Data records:
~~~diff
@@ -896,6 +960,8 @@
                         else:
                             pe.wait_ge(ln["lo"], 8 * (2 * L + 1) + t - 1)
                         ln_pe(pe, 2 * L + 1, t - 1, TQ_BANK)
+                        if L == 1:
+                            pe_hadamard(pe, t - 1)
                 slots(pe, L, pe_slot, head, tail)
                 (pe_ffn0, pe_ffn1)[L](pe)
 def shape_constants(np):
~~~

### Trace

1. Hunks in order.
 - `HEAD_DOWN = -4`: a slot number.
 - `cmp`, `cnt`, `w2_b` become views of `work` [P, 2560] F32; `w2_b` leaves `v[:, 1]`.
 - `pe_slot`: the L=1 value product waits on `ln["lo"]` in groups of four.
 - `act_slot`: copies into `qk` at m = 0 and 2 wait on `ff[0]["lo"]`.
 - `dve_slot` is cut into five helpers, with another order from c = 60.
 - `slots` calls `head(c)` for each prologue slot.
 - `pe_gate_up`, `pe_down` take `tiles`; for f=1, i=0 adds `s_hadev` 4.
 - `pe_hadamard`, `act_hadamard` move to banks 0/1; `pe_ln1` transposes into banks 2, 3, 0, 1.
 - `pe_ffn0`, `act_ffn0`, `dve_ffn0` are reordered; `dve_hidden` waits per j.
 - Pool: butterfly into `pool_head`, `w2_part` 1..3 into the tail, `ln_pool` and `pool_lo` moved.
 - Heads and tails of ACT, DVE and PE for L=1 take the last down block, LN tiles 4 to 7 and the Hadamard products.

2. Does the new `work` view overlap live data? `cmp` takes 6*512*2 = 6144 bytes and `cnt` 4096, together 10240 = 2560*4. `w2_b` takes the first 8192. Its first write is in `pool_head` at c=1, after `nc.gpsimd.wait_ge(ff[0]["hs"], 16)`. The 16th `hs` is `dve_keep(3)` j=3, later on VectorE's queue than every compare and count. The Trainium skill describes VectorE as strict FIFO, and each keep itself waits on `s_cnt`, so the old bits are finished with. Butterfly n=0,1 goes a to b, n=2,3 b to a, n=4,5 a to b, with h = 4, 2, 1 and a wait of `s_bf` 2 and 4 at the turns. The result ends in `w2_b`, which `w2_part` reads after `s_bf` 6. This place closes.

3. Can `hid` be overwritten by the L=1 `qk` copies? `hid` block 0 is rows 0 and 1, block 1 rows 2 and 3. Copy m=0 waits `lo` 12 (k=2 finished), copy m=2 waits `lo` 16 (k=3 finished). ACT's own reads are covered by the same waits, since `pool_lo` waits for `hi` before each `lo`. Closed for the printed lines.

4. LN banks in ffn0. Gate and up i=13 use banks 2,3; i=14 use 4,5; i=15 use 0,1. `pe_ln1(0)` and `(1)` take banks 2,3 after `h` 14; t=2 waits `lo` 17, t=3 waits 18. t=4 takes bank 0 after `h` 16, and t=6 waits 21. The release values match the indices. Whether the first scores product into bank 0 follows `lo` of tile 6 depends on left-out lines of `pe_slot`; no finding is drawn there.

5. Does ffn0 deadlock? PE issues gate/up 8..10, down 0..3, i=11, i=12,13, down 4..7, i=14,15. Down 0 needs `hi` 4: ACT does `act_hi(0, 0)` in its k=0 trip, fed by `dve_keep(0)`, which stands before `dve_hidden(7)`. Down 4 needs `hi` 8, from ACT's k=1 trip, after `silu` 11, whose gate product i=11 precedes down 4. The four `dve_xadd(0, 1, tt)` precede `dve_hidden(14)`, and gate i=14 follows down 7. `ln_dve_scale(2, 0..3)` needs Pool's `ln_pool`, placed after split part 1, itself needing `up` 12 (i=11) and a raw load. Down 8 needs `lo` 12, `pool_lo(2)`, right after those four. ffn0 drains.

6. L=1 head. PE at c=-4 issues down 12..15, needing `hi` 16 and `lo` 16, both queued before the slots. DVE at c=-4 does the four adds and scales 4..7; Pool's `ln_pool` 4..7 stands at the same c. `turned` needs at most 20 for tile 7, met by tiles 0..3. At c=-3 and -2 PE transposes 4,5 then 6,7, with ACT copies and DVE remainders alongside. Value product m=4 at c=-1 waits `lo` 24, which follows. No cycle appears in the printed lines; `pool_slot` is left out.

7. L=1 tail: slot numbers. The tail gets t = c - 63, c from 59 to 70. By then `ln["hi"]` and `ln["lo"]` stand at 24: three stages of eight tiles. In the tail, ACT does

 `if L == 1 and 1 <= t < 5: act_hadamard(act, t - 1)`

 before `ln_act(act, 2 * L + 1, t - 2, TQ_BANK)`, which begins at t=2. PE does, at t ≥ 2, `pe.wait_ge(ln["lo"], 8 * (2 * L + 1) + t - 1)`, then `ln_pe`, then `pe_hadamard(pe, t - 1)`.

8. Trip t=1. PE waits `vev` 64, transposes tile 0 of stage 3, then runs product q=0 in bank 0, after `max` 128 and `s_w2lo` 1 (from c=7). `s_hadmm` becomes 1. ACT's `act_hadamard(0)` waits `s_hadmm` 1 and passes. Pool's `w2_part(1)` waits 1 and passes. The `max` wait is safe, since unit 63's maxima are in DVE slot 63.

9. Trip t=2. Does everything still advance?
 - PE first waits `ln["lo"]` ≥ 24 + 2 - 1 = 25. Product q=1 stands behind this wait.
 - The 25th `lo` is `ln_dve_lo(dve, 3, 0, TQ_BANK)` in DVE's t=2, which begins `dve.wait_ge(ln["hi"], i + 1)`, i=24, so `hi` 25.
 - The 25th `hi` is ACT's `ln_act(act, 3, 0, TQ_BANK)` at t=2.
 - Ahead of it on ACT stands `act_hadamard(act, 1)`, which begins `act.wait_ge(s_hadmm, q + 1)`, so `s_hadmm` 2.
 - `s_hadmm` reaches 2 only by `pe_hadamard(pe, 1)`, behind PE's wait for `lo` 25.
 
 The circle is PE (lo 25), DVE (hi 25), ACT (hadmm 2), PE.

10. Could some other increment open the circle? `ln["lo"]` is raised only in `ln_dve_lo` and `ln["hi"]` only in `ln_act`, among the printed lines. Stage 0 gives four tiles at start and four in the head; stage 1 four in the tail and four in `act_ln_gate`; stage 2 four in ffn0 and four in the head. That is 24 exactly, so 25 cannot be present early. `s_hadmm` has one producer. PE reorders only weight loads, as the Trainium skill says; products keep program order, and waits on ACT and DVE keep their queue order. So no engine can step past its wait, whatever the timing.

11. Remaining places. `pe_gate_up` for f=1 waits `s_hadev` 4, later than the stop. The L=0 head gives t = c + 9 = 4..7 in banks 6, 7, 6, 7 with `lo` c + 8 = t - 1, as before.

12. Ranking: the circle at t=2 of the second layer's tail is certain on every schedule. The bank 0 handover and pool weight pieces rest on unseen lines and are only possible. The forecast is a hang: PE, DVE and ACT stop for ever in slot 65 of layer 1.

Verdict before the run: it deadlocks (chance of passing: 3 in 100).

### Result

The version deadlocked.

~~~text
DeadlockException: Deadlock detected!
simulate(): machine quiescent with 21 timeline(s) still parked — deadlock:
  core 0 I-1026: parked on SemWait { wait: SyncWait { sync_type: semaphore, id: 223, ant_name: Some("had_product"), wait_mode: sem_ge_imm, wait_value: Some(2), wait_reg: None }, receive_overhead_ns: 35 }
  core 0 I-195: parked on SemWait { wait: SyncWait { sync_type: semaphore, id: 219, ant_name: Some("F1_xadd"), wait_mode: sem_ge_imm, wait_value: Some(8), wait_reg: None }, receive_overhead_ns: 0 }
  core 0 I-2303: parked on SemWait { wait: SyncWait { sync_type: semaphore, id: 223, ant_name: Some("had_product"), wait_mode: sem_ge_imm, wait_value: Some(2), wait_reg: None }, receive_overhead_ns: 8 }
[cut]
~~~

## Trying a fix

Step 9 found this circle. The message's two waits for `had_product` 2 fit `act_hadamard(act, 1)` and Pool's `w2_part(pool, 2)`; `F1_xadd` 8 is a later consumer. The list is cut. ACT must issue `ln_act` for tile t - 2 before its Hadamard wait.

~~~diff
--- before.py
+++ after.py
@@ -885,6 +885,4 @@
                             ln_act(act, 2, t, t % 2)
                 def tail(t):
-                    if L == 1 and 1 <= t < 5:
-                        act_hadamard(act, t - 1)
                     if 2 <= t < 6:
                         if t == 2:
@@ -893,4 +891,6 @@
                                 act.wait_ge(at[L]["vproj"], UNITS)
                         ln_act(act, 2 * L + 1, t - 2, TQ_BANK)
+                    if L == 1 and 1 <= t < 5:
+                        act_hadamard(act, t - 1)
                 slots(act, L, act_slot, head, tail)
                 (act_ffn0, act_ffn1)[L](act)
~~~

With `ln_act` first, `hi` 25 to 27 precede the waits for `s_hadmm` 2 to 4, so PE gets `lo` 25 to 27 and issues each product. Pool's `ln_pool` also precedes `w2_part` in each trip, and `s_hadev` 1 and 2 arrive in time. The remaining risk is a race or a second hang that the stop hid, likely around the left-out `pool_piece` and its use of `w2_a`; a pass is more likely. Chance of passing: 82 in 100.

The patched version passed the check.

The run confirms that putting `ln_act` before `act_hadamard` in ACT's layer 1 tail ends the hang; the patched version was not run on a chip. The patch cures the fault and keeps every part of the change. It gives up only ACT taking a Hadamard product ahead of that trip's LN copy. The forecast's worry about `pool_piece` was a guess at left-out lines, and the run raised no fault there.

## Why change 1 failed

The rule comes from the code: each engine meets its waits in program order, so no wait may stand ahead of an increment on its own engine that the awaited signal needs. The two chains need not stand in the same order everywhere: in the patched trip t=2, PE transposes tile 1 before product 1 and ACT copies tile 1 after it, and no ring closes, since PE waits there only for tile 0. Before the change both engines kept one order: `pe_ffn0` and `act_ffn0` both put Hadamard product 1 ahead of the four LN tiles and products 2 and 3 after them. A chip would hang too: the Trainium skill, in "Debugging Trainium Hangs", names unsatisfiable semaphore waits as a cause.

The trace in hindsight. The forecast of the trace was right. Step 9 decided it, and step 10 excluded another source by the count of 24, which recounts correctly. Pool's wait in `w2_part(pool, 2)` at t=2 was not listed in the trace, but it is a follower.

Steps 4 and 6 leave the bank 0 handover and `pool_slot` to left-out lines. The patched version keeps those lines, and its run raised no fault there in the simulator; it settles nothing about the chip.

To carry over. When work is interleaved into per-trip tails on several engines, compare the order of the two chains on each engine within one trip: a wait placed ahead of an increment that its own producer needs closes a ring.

REQUIREMENT: Using the entries, return every line where the word "SemWait" can be found.

COMPLETED EXERCISE:
  core 0 I-1026: parked on SemWait { wait: SyncWait { sync_type: semaphore, id: 223, ant_name: Some("had_product"), wait_mode: sem_ge_imm, wait_value: Some(2), wait_reg: None }, receive_overhead_ns: 35 }
  core 0 I-195: parked on SemWait { wait: SyncWait { sync_type: semaphore, id: 219, ant_name: Some("F1_xadd"), wait_mode: sem_ge_imm, wait_value: Some(8), wait_reg: None }, receive_overhead_ns: 0 }
  core 0 I-2303: parked on SemWait { wait: SyncWait { sync_type: semaphore, id: 223, ant_name: Some("had_product"), wait_mode: sem_ge_imm, wait_value: Some(2), wait_reg: None }, receive_overhead_ns: 8 }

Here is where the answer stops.